On the other hand, volunteers who showed high confidence in memories that turned out to be false exhibited increased activity in the impressionistic FPN. The people drawing from this area of the brain recalled the gist or general idea of the event, and while they felt confident about their memories, they were often mistaken, since they could not recall the details of the memory.

These findings, coupled with the findings of other studies, can help explain what happens to the human brain as it ages, Cabeza said.

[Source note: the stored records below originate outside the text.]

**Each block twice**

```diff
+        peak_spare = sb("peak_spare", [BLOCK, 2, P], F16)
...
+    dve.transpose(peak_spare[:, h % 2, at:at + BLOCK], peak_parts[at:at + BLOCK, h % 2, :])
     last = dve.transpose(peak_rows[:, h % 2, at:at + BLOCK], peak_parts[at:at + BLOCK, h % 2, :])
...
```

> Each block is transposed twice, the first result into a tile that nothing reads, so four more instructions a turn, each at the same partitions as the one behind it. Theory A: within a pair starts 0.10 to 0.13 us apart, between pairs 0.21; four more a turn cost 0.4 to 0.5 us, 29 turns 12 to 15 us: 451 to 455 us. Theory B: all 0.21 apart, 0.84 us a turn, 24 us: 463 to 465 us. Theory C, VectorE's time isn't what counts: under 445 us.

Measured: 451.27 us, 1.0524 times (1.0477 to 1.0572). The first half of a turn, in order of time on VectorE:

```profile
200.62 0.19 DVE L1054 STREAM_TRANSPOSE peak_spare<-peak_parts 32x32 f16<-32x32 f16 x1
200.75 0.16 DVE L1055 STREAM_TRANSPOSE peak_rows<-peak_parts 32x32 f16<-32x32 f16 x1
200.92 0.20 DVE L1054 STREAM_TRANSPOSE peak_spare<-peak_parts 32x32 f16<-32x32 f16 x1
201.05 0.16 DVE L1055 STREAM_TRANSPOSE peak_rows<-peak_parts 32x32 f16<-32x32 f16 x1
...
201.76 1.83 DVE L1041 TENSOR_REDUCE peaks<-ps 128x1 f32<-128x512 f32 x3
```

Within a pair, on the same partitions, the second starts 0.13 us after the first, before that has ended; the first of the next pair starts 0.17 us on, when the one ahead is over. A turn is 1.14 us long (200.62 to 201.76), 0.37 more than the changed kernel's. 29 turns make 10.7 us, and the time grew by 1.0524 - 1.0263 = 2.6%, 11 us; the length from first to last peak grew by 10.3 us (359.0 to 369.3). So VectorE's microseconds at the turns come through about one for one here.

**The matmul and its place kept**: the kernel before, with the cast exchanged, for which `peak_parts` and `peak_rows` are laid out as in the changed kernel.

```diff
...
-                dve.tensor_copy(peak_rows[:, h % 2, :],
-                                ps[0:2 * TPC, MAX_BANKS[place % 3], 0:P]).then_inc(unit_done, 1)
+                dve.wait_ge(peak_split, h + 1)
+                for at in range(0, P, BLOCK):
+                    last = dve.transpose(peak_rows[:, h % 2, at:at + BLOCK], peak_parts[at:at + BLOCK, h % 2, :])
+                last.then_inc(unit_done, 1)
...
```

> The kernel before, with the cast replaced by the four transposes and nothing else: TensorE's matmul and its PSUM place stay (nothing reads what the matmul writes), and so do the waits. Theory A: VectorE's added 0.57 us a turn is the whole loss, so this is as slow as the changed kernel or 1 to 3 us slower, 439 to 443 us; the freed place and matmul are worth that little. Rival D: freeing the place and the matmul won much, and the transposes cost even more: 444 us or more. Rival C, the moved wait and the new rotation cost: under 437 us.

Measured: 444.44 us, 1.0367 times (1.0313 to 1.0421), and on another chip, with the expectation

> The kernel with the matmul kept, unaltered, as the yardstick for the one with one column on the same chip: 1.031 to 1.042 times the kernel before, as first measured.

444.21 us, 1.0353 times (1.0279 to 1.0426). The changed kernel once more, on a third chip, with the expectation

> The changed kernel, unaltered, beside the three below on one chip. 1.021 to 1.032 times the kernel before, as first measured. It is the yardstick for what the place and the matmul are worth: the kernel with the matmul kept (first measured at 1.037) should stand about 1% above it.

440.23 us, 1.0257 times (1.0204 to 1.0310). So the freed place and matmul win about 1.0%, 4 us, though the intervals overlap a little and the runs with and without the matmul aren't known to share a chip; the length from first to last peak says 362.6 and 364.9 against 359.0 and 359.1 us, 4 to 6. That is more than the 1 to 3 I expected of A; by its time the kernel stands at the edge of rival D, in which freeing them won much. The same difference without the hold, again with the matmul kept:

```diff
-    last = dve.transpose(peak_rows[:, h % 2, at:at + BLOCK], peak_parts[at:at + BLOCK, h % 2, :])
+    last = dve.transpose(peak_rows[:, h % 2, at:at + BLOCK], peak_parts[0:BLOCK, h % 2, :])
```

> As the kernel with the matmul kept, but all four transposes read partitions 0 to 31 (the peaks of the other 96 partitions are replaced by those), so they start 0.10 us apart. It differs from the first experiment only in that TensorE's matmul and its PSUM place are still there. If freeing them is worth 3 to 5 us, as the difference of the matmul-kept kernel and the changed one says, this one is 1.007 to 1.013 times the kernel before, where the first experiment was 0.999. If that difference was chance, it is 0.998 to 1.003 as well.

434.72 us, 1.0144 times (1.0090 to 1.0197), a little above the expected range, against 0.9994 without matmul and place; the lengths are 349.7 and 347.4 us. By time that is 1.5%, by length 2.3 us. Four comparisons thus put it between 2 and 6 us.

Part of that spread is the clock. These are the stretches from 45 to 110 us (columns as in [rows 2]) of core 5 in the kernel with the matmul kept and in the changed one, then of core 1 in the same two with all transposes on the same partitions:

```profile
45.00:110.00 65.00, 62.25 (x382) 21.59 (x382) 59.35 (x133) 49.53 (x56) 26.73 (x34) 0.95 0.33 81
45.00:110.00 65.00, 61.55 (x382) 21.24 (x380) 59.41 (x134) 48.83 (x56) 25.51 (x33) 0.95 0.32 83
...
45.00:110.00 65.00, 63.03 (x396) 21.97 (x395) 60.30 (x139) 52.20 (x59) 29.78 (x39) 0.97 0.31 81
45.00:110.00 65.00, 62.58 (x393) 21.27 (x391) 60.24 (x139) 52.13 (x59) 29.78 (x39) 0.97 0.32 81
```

“Specific memories don’t last forever, but what ends up lasting are not specific details, but more general or global impressions,” Cabeza said. “Past studies have shown that as normal brains age, they tend to lose the ability to recollect specifics faster than they lose the ability recall impressions. However, patients with Alzheimer’s disease tend to lose both types of memories equally, which may prove to be a tool for early diagnosis.”

###

Cabeza’s colleague for this research was Hongkeun Kim at Daegu University in South Korea. The research was supported by the National Institutes of Health and Daegu University.

Contact: Richard Merritt
Merri006@mc.duke.edu
919-684-4148
Duke University Medical Center (http://www.dukemednews.org)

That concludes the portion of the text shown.